北の心の開拓記  [小松正明ブログ]

 日々の暮らしの中には、きらりと輝く希望の物語があるはず。生涯学習的生き方の実践のつもりです。

障がい者への住まいの支援

2009-12-18 23:55:58 | Weblog
 ある勉強会で軽度知的障がい者のための自立住宅のお話を聞きました。

 お話をしてくれたのはNPO法人ぱれっとの方で、もう20年以上も障がい者が自立出来るような活動を支援してきた団体です。

 これまでも「おかし屋ぱれっと」でクッキーを作って販売したり、Restaurant & Bar Paletteでスリランカカレーを売るお店を経営したりと、知的障がい者が働いてお金を稼げる環境を支援してきたのです。

 名前の「ぱれっと」とは、絵の具を混ぜる時に使うパレットのことで、健常者、障がい者、外国人を色に見立てて、これらが混ざり合うことで新しい色を作り出したいという願いが込められています。

 このNPO法人ぱれっとが今建設を進めているのが、「ぱれっとの新しい家」です。

 これは軽度の障がい者が一人で自立して生活出来るような家を提供したいという思いから、健常者と共にグループホーム的に部屋住まいと共同スペースを併せ持った家をつくり、日常の生活のほんのちょっとした手伝いをすることで生活を支えるという哲学をもった家です。

 この事業に理解のある企業が、社員寮を建て替えようとした際にこの話を聞きつけて、土地を貸してくれて、併せて自ら建設も手がけて8人用の住宅を建設したのです。

 知的障害でも軽度の方であれば、日常生活にほとんど支障はないのですが、たとえば見知らぬ人との関係作りがうまく行かないというような方が、宅急便を受け取ることが出来ない、などということもあるのだとか。

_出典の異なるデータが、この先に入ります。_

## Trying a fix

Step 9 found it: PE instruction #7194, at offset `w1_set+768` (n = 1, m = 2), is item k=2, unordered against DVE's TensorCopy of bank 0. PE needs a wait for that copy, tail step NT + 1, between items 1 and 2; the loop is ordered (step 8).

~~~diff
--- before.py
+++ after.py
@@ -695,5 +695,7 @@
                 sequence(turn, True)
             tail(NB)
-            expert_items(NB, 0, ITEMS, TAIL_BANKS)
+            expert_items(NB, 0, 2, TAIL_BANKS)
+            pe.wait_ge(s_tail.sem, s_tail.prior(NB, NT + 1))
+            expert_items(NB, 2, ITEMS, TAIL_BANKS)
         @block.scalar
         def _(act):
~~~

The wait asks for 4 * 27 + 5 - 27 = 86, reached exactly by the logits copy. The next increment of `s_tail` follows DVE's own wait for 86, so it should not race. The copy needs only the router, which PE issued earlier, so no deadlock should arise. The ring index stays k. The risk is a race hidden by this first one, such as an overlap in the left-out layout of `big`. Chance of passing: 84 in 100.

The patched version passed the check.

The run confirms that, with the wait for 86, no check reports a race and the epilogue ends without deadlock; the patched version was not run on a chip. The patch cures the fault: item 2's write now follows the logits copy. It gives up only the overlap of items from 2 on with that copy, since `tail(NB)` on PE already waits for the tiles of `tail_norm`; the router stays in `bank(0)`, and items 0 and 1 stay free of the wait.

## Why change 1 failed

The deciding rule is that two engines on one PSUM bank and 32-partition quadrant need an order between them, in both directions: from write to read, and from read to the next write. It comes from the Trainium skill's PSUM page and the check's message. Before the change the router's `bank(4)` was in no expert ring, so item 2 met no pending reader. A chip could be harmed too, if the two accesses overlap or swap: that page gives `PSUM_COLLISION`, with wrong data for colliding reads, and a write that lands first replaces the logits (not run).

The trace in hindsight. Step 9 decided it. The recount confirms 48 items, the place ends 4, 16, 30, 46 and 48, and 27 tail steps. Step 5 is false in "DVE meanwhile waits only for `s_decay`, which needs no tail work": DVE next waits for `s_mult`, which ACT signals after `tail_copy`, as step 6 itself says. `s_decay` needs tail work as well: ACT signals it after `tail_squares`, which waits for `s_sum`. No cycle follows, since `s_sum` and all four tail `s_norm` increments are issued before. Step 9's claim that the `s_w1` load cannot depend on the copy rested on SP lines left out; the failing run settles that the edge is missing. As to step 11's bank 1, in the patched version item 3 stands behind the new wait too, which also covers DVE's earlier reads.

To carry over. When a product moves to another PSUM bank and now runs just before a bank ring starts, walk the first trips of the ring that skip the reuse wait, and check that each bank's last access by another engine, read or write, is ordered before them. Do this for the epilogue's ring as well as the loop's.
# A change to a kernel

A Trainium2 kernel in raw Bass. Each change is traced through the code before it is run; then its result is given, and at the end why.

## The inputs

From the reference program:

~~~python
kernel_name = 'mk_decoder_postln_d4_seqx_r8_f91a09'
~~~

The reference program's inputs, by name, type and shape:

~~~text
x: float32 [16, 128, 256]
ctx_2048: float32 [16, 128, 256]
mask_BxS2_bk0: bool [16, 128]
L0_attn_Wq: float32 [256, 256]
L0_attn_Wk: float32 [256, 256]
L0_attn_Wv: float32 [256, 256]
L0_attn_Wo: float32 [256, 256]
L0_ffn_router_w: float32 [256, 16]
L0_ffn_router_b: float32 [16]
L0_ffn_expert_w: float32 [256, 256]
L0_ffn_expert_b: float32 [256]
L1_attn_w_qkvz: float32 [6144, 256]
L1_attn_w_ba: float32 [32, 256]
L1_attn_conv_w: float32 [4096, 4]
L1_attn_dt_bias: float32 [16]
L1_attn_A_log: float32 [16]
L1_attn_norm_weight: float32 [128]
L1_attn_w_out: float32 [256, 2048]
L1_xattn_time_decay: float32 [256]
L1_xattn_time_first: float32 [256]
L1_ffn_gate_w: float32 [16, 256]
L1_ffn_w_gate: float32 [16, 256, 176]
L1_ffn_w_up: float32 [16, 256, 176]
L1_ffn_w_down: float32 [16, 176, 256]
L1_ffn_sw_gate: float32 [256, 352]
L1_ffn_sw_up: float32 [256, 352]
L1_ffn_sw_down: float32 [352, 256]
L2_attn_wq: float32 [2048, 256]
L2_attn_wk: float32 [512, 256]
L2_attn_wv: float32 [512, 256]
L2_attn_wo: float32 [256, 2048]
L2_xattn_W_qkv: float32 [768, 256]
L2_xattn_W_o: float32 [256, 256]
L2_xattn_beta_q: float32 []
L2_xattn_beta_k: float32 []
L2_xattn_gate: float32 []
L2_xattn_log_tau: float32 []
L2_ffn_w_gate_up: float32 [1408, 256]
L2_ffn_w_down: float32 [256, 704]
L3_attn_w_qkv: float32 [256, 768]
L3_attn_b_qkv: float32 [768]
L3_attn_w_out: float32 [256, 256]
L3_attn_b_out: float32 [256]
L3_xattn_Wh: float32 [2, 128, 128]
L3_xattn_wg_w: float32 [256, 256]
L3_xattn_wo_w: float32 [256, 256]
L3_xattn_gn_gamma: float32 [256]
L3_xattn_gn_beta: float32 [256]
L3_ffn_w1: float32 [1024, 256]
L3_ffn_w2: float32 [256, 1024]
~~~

 そんなときに同居人が替わりに受け取ってあげたり一緒にサポートすることで、それ以外は普通の生活が出来るという、そんな気楽な同居を目指した家造りです。

 もうすぐ完成して、その後の入居者を募集しており、健常者5名、障がい者2名がほぼ決まったそうです。

    ※    ※    ※    ※

 障がい者の支援というと、なかには肩肘張った「私が支援するんだ」という気構えで来る方もいるそうですが、そんなに気を張っても長続きするものではなく、親切の延長みたいな感覚で普通に対応できる感覚の方が良いのだそう。

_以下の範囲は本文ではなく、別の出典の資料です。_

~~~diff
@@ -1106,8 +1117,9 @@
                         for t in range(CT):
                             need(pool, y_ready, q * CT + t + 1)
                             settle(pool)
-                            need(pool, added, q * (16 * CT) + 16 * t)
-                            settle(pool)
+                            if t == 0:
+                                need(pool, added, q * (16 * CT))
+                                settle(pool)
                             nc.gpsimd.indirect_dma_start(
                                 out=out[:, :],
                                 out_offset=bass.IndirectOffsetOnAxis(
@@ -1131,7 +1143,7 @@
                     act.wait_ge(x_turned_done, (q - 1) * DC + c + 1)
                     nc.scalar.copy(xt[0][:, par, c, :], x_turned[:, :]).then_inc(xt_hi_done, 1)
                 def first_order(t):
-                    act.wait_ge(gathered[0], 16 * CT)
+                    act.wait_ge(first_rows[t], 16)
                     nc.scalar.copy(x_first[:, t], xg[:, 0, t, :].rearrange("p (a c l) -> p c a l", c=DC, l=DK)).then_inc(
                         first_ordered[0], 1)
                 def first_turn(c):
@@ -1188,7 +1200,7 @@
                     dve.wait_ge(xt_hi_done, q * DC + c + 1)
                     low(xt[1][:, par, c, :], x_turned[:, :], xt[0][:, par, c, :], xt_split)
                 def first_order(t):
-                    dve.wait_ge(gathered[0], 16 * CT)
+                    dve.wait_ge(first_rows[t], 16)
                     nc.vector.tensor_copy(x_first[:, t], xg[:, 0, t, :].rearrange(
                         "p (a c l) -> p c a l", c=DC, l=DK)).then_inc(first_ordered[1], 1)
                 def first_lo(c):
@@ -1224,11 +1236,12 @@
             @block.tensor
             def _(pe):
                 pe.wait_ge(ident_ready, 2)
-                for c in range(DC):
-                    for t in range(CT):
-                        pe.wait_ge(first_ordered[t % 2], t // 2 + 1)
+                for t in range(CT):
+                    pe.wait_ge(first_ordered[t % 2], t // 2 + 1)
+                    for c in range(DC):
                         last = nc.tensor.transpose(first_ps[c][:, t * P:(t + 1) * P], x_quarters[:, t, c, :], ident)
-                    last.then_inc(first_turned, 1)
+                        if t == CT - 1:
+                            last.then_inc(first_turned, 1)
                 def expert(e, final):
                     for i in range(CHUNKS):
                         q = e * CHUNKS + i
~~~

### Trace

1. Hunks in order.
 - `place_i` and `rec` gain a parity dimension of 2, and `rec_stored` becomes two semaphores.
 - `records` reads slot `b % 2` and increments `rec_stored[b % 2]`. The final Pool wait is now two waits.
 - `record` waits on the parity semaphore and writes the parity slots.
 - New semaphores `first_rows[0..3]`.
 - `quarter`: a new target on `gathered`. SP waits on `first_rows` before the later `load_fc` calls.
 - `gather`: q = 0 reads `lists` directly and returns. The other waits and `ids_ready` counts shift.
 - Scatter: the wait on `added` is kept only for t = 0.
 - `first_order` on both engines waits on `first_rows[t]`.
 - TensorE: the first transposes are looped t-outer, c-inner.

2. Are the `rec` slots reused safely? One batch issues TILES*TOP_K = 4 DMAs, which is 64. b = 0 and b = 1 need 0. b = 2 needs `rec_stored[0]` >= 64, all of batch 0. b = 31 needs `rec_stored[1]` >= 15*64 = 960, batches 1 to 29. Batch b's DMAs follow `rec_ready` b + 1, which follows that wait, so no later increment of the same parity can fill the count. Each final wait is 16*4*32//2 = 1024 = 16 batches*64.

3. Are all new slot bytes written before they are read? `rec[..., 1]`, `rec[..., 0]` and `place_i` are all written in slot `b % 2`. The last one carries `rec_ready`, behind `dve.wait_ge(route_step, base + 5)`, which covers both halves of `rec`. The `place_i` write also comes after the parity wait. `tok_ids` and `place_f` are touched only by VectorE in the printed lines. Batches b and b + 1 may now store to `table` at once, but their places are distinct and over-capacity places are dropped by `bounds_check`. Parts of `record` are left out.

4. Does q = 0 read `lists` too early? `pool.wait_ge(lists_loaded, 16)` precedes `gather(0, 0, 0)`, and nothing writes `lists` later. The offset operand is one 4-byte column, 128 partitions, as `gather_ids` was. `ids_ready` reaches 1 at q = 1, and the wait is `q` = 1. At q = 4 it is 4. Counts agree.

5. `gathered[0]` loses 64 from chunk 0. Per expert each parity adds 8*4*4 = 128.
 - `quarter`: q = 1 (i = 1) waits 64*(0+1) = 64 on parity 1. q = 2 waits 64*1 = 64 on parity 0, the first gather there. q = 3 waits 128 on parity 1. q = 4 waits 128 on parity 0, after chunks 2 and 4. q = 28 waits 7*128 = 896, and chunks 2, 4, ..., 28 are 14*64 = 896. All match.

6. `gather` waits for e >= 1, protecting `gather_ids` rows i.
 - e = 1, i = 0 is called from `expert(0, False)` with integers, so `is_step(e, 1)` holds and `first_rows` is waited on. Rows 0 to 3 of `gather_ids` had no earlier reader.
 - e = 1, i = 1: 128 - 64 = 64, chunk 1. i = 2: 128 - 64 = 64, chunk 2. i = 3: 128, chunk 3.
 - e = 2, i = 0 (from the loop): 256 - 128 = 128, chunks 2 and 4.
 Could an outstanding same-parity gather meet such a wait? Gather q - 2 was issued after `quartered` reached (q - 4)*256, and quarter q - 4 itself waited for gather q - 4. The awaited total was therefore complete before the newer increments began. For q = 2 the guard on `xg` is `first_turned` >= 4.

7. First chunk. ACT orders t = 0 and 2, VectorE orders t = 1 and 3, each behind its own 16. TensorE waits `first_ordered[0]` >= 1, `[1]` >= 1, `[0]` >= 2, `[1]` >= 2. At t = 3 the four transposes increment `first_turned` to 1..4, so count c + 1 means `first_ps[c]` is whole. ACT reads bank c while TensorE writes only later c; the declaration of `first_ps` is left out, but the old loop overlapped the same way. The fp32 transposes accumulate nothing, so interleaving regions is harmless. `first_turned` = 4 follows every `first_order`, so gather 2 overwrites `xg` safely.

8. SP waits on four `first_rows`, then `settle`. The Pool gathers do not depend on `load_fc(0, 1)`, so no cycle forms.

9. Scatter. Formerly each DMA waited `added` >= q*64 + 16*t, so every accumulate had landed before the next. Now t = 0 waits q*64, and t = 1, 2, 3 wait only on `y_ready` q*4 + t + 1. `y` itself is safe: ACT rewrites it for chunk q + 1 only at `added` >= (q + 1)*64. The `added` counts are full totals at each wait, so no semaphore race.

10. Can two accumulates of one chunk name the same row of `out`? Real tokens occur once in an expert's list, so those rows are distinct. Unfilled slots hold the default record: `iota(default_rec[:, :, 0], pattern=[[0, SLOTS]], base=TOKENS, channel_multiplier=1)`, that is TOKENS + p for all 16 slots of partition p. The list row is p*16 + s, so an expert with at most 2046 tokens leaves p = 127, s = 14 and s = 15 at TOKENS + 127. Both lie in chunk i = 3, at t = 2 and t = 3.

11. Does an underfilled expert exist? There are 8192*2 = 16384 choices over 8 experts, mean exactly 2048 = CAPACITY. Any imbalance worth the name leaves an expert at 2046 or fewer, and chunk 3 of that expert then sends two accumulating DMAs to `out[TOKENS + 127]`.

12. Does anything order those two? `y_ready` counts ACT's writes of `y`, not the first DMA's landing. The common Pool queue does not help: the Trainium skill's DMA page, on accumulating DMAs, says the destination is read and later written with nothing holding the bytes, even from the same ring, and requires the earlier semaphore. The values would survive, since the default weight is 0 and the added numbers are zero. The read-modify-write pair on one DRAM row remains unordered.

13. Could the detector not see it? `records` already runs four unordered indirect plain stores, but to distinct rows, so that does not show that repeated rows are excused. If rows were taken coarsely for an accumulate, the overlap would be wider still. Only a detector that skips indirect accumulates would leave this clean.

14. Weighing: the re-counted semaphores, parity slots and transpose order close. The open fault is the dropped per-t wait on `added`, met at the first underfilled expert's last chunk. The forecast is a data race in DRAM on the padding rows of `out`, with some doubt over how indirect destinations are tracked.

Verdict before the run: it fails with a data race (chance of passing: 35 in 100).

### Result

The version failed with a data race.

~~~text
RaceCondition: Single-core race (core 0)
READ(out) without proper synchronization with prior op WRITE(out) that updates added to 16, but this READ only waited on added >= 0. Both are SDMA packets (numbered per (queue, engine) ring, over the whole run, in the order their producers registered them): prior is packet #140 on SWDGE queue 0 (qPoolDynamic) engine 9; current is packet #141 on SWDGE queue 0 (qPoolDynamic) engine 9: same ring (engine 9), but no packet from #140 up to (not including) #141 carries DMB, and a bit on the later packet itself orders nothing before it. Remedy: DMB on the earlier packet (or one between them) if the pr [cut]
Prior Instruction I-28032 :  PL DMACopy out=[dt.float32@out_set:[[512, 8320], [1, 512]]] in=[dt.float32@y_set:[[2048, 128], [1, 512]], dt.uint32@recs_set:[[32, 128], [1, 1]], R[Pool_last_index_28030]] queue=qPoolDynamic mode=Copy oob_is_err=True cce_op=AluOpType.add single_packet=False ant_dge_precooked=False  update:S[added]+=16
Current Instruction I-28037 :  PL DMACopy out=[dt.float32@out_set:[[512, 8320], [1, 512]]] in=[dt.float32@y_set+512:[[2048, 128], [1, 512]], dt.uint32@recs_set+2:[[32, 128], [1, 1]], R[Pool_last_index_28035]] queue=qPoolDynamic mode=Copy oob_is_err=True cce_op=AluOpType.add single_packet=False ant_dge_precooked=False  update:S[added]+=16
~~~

 しかしながら現実にはそうしたちょっとだけ手伝ってくれるだけで一人暮らしが出来る人を受け入れられるような住まいが日本にはほとんどなくて、結局親との同居や施設で暮らさざるを得ないのが現状になっているのだそうです。

 NPOぱれっとでは、「これが正解とも思いませんが、こうした活動を広めるためにもまずは自分たちで前例を作らなくてはと思っています」とのこと。

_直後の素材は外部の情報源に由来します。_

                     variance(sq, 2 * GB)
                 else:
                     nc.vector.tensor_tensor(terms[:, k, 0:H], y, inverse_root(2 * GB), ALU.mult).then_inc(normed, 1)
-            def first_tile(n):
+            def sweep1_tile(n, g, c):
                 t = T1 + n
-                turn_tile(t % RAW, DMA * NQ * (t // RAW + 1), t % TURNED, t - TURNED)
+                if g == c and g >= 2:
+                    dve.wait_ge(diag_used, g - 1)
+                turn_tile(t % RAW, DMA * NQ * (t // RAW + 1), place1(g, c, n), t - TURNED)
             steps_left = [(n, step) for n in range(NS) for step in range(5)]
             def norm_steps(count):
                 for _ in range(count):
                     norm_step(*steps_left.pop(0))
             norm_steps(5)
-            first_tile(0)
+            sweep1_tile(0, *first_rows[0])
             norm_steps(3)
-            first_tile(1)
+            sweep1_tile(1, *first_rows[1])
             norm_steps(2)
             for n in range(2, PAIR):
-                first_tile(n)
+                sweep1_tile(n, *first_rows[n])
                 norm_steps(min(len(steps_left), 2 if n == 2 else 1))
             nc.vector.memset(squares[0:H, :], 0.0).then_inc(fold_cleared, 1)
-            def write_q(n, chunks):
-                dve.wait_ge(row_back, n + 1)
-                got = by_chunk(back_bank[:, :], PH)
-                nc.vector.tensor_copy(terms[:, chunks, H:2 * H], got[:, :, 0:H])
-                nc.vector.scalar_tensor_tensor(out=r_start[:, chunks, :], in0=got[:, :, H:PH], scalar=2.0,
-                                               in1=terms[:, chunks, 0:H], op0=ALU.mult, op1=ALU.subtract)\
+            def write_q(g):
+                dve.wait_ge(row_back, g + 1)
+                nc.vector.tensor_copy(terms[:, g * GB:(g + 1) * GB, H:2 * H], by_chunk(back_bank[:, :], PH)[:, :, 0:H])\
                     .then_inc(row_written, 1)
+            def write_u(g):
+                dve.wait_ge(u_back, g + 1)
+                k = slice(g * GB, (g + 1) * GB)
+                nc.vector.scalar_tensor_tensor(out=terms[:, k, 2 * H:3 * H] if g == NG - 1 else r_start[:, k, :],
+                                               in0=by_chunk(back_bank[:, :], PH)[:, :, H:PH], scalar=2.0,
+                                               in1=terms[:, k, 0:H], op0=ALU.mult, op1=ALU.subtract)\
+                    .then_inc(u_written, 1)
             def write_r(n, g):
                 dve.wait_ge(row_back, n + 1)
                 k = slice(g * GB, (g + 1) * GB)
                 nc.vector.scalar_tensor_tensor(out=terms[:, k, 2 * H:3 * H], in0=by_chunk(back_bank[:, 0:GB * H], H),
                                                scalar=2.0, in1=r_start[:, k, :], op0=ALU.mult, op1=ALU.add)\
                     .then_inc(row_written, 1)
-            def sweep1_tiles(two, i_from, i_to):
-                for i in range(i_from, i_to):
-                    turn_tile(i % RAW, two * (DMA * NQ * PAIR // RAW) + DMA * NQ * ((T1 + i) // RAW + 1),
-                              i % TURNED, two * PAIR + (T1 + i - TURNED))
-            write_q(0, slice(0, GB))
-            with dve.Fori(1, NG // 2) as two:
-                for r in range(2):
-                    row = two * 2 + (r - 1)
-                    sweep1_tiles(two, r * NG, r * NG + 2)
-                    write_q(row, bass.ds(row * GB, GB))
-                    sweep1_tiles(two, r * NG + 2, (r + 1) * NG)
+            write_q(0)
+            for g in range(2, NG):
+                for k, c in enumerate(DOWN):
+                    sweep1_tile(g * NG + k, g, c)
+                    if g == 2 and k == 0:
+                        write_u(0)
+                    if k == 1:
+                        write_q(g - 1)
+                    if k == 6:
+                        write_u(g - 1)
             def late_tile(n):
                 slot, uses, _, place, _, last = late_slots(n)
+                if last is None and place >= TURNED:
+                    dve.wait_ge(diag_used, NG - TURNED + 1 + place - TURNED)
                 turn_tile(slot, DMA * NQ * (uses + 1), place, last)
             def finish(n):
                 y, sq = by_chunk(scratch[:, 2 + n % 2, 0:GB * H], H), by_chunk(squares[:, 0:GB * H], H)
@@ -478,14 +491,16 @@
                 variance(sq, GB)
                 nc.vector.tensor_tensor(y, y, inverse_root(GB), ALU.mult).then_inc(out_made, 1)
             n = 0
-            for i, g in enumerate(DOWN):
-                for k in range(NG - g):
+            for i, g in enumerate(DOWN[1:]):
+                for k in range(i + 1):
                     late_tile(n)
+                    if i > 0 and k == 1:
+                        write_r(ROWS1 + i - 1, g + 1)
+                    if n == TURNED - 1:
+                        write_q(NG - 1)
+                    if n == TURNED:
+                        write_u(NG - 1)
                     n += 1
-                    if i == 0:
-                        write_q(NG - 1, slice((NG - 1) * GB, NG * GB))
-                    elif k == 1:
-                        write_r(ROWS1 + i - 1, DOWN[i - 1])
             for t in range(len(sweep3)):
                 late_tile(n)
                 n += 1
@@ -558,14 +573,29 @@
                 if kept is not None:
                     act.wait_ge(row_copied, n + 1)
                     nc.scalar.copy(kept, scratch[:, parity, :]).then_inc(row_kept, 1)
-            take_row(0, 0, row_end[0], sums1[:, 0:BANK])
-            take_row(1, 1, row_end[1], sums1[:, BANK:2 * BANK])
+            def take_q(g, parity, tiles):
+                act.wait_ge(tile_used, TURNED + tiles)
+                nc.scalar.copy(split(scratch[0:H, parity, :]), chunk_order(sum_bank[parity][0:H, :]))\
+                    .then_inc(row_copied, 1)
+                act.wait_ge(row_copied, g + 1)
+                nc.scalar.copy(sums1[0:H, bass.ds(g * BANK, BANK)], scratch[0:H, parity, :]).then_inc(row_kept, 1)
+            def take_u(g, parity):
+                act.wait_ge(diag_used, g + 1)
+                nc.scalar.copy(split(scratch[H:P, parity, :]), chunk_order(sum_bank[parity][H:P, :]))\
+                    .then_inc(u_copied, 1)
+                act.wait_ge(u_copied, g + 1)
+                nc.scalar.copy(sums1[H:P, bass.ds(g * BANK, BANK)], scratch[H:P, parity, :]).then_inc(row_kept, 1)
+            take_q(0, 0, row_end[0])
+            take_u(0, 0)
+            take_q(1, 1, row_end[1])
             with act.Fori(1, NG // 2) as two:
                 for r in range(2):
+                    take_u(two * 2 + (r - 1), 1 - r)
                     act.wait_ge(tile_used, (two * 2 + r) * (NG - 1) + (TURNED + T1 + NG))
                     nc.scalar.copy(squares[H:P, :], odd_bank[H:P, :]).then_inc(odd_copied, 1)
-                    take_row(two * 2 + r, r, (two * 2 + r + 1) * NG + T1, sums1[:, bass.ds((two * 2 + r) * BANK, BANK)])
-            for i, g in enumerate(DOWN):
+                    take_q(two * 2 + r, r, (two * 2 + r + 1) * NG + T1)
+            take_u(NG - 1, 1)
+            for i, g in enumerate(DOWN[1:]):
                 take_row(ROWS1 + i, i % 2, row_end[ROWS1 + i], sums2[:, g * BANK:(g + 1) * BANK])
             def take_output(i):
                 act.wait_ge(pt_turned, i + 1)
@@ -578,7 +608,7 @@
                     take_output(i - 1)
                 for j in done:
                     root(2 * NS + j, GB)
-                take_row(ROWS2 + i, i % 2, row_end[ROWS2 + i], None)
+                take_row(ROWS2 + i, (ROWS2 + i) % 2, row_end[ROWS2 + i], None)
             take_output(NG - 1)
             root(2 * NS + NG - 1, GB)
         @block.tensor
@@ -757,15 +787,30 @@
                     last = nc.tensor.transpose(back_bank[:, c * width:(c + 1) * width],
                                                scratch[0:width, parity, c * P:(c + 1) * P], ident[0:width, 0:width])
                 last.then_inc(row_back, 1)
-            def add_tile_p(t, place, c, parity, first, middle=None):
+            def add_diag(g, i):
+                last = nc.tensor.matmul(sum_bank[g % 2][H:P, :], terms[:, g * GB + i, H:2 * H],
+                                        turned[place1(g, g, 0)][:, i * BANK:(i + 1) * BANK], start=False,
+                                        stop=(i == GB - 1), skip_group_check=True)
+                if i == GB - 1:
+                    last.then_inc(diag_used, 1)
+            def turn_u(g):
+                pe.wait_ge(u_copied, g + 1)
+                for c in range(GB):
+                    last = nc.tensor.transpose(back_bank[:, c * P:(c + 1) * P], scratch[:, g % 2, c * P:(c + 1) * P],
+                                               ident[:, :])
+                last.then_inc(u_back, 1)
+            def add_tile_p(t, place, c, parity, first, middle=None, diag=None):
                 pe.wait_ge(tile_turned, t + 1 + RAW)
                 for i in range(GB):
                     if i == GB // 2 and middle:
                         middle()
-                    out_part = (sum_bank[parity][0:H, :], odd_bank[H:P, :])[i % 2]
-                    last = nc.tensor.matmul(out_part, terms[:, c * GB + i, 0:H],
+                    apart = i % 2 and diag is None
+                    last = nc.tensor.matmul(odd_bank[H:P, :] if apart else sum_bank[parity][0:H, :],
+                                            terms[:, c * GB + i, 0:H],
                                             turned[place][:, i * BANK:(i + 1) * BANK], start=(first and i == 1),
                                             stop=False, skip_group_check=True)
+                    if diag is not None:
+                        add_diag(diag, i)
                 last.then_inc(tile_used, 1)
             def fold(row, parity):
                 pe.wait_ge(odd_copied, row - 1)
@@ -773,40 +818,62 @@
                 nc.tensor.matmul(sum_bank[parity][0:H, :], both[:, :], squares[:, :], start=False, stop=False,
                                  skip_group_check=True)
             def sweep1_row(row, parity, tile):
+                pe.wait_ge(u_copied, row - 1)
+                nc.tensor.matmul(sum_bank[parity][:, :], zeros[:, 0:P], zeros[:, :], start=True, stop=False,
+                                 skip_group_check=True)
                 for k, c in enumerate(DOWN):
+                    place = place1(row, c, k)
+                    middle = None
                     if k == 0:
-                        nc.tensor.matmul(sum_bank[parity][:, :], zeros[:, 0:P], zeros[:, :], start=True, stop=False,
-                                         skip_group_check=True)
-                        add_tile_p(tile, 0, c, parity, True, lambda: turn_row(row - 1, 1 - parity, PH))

 国交省も厚労省と協力し合って、来年からこうした家造りに対して地方公共団体が補助するのであればその一部を国として補助する制度を始める準備をしているとか。

 
 そうした障がい者も、欧米では一人暮らしが当たり前なのに日本ではお金を給付して事足れりとする制度が強すぎて、こういった共生に対する理解がまだまだ不足しているのだそうです。

 今回の入居者を選ぶためには、すでに2~3年のワークショップを重ねた人同士の繋がりがあればこそ、とも言っていました。全ては関係性があっての上に成り立つ社会環境です。
 
 お金だけでは解決しない、住民が思いを差し出す社会が望まれています。


【NPO法人ぱれっと】
 http://www.npo-palette.or.jp/ 


 なお、私自身「障がい者」と書くのには抵抗があります。

 漢字で書くと「障害者」となるのですが、これは元々の「障碍者」、あるいは「障礙者」と書いたもので、「害」をもたらすような意味はなく、単に「身体に障りがあって本来の機能を果たさない」という意味だけのことです。電気を絶縁する陶器製の碍子(ガイシ)というのもこの漢字です。

 問題はこの「碍」やその元々の「礙」と言う漢字が常用漢字に入っていないために代用として「害」の時が使われてしまっていることです。

 是非とも「碍」の字を復活させて欲しいと思います。